Promoting a Vision of Privacy Protection

Just as we could not foresee today’s computing environment in 1995, we cannot predict what the situation will be like in 2015. The Directive is often seen as a constraining mechanism where regulators admonish organisations for poor practices. This is not necessarily a negative development, but a more progressive future of mutual respect for privacy should also be charted. We believe that the Commission and regulators should be more articulate about their vision for privacy protection. Considering today’s environment and tomorrow’s potential, we need to provide guidance on the constitution of privacy rights in the future. Such articulations and visions could serve to provide some guidance to organisations that seek to be perceived as privacy-friendly as they innovate.

This vision need not be limited to 'data protection'. In fact, many of today’s great challenges will not be effectively dealt with so long as we have divergent opinions of the definition of personal data.
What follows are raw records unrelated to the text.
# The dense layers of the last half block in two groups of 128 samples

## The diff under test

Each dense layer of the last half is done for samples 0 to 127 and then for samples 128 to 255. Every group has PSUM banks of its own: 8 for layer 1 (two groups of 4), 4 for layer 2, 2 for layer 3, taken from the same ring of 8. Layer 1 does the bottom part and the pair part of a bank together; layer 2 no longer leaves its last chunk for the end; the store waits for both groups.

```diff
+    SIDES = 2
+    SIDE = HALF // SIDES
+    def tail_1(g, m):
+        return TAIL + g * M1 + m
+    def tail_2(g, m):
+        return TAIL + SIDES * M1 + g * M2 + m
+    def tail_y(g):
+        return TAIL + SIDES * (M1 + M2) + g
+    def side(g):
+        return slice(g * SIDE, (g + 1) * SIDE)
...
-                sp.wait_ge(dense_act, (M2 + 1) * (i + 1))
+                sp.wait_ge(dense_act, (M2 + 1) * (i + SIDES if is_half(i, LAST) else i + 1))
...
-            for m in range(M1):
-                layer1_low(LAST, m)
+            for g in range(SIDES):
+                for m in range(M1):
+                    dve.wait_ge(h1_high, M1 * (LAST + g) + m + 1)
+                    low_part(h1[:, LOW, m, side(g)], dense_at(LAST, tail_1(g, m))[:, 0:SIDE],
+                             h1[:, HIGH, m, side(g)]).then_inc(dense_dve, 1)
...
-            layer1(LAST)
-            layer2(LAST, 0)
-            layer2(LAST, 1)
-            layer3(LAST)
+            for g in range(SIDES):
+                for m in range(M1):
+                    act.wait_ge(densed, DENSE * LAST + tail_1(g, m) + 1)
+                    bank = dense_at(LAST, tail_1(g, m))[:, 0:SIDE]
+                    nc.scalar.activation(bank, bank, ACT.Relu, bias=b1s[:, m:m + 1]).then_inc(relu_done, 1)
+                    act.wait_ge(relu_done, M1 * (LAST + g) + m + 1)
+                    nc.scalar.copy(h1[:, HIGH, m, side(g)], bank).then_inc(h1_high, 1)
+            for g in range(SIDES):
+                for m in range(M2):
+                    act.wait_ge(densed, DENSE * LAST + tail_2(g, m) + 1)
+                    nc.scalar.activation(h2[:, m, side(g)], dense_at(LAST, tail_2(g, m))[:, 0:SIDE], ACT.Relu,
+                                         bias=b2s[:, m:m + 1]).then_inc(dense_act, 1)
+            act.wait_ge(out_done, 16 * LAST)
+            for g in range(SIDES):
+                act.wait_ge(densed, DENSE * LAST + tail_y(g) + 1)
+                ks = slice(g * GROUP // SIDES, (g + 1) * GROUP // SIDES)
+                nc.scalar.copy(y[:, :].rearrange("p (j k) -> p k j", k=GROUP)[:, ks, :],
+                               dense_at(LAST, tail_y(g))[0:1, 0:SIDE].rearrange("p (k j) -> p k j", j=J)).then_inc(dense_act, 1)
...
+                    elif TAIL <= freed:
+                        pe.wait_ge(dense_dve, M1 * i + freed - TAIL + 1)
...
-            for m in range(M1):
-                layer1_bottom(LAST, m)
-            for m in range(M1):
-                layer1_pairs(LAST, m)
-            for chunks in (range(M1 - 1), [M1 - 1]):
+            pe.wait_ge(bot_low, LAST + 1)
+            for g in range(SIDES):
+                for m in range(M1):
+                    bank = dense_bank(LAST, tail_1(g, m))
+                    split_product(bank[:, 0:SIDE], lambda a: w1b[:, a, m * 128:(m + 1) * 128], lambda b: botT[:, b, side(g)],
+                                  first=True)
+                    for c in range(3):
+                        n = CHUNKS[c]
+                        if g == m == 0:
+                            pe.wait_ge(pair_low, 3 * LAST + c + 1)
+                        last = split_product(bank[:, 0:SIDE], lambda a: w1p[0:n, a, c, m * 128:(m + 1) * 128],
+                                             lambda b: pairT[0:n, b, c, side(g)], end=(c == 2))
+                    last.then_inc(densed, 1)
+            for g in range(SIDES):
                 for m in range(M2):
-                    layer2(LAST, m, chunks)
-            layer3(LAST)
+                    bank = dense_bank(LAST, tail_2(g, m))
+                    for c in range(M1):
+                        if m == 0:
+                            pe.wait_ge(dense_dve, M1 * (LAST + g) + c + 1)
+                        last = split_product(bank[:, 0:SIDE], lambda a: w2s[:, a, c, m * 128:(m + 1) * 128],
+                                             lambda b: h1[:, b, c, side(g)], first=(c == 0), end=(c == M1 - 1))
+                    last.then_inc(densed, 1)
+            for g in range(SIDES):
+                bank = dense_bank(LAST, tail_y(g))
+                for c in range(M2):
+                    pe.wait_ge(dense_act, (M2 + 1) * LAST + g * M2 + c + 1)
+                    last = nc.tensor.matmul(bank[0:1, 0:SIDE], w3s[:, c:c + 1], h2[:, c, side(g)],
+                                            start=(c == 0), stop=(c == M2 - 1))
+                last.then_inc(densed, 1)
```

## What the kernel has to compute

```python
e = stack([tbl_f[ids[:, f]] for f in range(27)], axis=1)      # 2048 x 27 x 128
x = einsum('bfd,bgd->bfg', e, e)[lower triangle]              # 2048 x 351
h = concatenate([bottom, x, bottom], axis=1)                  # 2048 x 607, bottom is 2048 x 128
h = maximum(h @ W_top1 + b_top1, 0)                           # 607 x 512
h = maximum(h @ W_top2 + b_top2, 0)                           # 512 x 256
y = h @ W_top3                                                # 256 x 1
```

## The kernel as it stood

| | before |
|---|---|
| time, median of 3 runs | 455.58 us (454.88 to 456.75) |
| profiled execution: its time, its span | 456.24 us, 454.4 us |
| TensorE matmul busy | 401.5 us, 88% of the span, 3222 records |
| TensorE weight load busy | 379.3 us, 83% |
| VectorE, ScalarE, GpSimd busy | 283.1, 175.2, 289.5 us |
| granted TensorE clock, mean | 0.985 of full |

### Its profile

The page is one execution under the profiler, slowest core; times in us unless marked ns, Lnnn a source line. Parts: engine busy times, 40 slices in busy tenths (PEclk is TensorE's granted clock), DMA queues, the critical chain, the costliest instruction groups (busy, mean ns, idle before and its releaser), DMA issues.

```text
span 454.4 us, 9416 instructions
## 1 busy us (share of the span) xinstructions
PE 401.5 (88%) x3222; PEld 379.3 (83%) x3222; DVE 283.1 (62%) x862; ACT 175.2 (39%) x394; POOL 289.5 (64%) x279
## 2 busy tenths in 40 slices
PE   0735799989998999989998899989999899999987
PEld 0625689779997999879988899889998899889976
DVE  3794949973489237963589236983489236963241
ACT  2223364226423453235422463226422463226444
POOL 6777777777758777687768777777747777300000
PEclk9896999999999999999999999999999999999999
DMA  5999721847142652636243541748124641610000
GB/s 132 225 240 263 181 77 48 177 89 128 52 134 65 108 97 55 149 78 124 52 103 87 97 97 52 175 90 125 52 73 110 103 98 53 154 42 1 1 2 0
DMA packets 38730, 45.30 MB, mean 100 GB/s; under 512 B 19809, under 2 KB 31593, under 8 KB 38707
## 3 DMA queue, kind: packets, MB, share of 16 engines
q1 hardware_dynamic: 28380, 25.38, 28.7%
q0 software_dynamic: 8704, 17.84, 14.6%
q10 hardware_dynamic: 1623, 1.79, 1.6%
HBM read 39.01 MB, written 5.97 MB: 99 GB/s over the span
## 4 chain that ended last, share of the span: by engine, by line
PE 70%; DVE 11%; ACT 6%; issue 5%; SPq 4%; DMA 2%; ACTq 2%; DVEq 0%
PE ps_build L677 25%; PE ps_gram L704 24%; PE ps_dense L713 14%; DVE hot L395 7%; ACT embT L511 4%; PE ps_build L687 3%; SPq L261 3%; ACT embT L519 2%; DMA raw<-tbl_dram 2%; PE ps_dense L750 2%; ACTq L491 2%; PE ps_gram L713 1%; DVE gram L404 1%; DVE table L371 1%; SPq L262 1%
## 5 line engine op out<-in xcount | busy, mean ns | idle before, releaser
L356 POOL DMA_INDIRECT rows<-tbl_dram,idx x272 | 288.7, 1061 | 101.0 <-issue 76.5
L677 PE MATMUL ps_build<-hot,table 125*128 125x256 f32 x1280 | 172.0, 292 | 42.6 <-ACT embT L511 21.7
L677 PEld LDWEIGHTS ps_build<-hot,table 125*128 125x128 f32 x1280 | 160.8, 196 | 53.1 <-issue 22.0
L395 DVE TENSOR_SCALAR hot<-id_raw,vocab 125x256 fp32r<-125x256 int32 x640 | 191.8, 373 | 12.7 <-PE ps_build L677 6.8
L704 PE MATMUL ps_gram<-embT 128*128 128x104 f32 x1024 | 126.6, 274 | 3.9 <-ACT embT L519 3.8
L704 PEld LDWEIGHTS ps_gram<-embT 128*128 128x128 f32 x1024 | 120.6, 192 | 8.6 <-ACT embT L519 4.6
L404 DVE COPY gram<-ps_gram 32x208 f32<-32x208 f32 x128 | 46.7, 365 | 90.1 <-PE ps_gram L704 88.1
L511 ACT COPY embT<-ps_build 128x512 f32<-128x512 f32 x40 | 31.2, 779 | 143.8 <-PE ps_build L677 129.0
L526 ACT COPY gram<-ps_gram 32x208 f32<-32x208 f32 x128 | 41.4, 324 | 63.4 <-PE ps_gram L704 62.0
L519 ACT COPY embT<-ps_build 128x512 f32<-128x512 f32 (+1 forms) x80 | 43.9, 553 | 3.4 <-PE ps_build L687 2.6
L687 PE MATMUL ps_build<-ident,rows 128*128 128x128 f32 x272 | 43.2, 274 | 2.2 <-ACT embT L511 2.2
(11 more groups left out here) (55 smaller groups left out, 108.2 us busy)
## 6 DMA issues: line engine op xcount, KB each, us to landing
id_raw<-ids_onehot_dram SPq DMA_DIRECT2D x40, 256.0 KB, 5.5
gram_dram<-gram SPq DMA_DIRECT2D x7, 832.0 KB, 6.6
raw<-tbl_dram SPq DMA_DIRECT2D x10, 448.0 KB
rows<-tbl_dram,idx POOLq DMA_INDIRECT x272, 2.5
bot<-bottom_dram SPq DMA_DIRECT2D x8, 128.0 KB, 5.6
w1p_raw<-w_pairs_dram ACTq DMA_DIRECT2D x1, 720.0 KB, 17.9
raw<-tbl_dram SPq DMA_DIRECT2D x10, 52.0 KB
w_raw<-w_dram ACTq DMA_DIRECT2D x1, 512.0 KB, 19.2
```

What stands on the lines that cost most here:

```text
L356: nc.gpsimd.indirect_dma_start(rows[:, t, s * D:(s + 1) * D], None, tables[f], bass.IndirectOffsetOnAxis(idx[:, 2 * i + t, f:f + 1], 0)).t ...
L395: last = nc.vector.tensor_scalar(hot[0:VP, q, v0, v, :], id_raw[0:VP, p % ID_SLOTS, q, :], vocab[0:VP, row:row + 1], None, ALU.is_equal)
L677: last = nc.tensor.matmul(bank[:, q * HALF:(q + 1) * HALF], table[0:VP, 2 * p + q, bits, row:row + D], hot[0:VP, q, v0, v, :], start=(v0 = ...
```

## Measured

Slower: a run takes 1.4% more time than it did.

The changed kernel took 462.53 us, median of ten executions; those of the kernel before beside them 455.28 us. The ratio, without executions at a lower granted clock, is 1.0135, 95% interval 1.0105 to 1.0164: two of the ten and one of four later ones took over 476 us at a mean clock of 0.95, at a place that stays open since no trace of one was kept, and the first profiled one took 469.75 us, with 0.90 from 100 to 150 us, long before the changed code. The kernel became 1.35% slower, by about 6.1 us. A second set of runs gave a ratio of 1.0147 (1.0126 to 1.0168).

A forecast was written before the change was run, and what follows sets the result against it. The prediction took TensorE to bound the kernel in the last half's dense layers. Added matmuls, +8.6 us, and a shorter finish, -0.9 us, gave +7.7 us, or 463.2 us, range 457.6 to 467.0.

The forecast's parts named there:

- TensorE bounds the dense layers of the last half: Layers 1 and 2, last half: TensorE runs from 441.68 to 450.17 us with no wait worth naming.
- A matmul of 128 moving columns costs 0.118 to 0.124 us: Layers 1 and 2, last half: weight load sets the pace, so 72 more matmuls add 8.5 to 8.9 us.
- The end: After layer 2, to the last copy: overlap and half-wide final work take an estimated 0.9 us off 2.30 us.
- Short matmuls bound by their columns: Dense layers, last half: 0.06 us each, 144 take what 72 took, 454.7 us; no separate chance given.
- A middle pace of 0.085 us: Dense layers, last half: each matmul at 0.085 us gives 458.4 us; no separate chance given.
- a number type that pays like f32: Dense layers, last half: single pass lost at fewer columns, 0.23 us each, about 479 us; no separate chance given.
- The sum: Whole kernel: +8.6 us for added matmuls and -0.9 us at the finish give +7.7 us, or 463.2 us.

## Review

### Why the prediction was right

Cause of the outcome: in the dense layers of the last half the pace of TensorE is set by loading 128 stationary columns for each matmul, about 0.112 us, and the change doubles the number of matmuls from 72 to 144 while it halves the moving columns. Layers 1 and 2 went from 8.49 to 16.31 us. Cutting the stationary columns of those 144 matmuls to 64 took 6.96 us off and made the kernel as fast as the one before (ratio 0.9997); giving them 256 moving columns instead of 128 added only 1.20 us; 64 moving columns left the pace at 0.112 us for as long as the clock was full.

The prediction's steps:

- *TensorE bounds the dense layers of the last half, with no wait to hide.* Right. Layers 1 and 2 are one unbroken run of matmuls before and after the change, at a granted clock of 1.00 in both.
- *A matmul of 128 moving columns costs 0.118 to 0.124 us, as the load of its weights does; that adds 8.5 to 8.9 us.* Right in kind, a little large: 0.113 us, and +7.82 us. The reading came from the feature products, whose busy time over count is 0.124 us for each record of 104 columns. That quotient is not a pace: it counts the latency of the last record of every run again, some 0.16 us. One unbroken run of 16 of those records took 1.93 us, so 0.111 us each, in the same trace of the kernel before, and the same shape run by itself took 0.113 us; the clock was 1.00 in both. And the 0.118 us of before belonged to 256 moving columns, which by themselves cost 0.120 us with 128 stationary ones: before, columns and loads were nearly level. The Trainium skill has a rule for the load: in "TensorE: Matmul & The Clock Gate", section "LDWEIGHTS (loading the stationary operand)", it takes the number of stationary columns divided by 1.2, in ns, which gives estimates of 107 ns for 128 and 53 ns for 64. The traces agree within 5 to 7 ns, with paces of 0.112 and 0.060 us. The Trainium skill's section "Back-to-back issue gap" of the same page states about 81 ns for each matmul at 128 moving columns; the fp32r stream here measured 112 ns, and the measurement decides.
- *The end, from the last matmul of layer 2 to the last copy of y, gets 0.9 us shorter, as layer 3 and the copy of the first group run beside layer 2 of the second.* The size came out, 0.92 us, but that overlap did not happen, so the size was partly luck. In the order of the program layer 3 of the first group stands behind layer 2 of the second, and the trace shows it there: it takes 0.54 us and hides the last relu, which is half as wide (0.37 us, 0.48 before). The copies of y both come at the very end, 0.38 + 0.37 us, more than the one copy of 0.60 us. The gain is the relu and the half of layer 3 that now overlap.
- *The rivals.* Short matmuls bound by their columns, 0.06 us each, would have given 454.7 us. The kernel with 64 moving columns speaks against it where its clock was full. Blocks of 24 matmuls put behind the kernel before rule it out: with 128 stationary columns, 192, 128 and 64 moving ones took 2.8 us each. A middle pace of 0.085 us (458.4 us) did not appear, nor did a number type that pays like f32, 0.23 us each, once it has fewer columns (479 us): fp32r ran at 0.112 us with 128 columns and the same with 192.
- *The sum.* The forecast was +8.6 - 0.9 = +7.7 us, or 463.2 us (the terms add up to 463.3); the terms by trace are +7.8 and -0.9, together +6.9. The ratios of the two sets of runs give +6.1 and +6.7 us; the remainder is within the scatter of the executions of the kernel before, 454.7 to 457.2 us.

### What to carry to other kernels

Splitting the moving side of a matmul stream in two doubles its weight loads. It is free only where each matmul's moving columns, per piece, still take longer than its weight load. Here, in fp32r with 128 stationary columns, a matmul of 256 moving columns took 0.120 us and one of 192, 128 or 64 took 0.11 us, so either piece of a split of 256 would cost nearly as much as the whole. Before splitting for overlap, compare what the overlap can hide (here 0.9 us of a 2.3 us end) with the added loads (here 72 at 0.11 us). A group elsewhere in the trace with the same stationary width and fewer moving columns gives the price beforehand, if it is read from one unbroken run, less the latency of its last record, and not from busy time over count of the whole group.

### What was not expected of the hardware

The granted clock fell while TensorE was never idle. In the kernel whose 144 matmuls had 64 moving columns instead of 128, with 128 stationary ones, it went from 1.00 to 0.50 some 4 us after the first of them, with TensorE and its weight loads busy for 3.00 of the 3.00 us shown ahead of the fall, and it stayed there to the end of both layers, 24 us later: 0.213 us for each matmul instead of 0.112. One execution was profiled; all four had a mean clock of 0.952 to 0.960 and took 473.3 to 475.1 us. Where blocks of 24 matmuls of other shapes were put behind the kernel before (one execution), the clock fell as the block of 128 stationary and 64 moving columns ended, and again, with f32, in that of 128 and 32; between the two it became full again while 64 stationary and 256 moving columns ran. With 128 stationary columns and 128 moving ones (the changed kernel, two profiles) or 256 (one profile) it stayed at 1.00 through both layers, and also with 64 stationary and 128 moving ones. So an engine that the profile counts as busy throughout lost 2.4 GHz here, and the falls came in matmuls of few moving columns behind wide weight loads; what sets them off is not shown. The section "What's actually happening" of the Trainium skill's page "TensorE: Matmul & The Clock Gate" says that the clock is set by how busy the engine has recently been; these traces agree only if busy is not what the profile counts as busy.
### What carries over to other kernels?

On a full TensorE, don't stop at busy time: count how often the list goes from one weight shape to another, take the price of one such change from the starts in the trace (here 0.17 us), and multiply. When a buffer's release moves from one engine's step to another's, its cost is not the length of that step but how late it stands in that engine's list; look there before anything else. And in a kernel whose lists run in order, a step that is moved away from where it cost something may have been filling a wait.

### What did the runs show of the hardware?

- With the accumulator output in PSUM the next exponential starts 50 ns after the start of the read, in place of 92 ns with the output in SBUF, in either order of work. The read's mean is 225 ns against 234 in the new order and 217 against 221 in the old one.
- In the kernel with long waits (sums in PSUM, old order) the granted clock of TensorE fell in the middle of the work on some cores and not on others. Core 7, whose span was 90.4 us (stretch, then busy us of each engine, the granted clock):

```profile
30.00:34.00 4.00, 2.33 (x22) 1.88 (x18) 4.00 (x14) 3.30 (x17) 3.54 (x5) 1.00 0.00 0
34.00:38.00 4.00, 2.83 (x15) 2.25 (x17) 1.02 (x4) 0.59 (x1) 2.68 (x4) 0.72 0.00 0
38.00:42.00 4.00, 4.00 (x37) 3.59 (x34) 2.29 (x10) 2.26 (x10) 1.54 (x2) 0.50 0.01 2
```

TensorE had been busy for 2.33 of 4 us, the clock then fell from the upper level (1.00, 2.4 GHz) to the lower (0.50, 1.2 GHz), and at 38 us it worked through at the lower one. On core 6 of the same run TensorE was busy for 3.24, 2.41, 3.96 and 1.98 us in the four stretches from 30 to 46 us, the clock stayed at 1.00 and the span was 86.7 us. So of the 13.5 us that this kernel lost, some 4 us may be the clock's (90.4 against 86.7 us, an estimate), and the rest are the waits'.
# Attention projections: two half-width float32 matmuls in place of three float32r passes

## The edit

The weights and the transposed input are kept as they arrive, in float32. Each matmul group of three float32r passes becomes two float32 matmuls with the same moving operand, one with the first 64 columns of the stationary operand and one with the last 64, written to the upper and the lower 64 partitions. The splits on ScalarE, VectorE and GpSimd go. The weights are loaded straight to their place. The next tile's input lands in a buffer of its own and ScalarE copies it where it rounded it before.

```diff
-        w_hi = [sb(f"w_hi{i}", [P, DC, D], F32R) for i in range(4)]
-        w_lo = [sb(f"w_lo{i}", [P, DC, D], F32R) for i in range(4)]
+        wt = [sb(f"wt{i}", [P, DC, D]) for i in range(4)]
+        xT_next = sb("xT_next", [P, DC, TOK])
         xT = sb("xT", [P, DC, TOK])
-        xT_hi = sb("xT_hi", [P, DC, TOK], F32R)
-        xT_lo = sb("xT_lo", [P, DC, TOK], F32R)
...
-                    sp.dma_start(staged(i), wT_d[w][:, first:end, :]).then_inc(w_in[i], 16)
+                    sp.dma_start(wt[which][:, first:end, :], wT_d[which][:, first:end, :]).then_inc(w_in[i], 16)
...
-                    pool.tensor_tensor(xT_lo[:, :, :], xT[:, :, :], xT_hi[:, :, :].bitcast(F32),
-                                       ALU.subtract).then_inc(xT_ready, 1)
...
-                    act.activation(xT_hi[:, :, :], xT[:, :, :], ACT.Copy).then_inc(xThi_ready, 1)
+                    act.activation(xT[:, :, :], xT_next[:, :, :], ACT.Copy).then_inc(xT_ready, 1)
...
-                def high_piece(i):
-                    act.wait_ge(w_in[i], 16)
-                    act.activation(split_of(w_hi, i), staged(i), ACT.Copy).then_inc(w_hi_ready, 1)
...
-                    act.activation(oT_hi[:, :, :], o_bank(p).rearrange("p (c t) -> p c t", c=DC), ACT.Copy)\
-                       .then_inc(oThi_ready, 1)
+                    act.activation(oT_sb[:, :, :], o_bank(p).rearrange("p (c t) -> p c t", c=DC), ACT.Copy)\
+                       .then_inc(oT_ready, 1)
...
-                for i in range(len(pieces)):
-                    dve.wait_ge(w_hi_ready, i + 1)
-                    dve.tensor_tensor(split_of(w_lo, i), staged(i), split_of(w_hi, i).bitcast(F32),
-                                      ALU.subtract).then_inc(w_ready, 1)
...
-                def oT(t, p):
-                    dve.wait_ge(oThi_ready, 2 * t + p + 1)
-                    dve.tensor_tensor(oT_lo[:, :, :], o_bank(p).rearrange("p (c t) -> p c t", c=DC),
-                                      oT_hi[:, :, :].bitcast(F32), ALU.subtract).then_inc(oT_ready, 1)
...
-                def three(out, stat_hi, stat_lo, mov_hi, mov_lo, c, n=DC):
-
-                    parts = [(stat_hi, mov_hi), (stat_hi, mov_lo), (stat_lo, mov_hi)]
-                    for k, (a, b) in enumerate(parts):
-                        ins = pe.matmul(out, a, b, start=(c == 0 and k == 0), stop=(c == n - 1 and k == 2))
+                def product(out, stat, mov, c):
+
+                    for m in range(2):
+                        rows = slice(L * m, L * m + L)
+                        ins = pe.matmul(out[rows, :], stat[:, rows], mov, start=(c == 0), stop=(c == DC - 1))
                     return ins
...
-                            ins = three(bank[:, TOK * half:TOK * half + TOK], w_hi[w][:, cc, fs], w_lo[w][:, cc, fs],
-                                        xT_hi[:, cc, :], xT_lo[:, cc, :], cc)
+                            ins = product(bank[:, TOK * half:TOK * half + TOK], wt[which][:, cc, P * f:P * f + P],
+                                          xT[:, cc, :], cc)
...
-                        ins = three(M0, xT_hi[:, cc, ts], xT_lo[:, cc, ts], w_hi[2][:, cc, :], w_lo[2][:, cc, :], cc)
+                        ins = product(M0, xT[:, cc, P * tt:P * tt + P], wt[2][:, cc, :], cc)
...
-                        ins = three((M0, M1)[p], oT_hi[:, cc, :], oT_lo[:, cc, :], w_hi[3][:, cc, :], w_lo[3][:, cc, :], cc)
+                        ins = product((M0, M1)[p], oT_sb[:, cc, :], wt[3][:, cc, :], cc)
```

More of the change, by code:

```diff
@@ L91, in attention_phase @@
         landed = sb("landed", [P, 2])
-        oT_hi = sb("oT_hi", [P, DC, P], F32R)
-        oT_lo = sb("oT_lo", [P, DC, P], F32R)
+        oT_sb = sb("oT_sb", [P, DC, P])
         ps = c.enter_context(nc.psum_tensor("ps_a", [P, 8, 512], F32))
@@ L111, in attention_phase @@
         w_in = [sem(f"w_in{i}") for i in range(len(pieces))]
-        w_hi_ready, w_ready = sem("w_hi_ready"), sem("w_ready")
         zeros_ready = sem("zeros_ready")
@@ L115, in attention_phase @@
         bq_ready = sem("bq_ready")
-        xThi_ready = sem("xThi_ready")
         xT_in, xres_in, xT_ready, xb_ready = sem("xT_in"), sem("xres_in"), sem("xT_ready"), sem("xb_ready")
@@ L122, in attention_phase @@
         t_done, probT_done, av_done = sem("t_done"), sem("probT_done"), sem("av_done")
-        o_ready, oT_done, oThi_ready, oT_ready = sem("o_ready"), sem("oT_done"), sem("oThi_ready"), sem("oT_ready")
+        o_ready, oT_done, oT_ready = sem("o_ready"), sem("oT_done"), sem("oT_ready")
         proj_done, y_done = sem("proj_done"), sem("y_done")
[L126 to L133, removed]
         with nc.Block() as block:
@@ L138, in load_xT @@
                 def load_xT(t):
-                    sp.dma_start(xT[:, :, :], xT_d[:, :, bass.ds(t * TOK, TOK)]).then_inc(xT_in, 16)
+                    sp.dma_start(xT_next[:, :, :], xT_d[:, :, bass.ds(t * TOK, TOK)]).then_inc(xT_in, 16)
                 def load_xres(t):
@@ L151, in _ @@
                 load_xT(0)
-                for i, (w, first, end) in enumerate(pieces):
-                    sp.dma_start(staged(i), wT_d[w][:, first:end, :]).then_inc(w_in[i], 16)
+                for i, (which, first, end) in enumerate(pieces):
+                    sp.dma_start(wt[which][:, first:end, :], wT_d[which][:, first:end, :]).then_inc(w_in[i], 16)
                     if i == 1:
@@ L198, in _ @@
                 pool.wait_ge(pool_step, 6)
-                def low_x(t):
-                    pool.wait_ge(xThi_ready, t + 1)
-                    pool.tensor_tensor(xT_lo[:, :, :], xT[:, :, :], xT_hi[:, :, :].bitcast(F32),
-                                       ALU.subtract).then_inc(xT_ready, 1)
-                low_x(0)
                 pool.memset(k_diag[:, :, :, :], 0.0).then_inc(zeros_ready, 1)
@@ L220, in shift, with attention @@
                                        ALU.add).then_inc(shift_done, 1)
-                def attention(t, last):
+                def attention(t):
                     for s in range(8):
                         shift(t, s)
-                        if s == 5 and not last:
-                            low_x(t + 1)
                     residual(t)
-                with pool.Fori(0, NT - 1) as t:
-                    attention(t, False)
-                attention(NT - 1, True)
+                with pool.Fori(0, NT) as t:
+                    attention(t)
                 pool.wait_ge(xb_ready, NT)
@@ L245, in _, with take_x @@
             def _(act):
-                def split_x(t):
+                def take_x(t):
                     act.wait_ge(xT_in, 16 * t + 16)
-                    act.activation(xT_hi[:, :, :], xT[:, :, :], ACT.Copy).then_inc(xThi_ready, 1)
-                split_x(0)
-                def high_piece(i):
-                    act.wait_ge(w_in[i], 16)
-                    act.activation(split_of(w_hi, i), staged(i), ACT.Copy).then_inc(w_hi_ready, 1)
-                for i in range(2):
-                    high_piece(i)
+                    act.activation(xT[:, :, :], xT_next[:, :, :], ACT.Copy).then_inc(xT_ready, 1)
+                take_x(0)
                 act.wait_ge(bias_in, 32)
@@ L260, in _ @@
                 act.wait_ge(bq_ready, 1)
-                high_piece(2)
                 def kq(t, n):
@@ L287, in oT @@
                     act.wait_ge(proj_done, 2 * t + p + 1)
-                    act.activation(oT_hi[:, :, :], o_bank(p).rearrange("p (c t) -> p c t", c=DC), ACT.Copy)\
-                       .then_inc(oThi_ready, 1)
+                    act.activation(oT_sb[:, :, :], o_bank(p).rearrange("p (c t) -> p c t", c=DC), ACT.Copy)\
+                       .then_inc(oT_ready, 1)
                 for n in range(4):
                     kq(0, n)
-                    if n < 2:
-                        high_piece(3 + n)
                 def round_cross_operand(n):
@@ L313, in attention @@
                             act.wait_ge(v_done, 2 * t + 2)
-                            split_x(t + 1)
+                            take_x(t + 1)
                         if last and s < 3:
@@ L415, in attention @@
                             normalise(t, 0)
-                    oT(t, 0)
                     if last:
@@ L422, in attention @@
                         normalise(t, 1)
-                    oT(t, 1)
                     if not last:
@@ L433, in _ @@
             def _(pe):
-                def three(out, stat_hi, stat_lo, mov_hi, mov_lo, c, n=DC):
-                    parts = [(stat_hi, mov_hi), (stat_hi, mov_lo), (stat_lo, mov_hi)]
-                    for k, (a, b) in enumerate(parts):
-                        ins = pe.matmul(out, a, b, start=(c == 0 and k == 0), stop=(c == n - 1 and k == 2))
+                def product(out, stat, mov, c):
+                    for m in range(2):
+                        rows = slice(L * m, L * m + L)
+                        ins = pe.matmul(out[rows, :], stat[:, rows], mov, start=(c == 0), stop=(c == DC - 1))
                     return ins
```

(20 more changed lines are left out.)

While body scanning at airports may not involve the collection of names or the generating of unique and persistent identifiers, we are all aware that it is the modern equivalent of a strip search where we place brown paper bags over individuals' heads. Modern internet advertising may not rely on persistent identifiers or an individual’s unique identity, but tracking the movements of individuals across their daily lives still may have a chilling effect. Telephone numbers may not qualify as personal information, yet individuals are still outraged at intrusion by the telemarketing industry. Our point is that just because interpretations of ‘data protection' rules may not find these systems in breach of national laws does not mean that the surveillance is acceptable. We must always remind ourselves that our duty is to protect the dignity of individuals, to protect them from the fear of surveillance and the sense of invasion.

Privacy International does not hold all the answers to how to resolve these situations. We are optimistic that these problems can be resolved, and we are heartened by the positive moves by many governments, industry leaders, regulators and courts. We need continuous engagement on these issues, across all stakeholders. We find solace that the European Commission appears to be also seeking answers to these questions. We hope it will continue its role to spur and host discussions and deliberations, and to lead the world in the protection of this most fragile right. And we are hopeful that the European Commission will remain aware of the fact that it has a duty to uphold fundamental rights in accordance with its Charter, and in accordance with its founding principles, and in accordance to the highest global standards, and in accordance with the need to protect human dignity.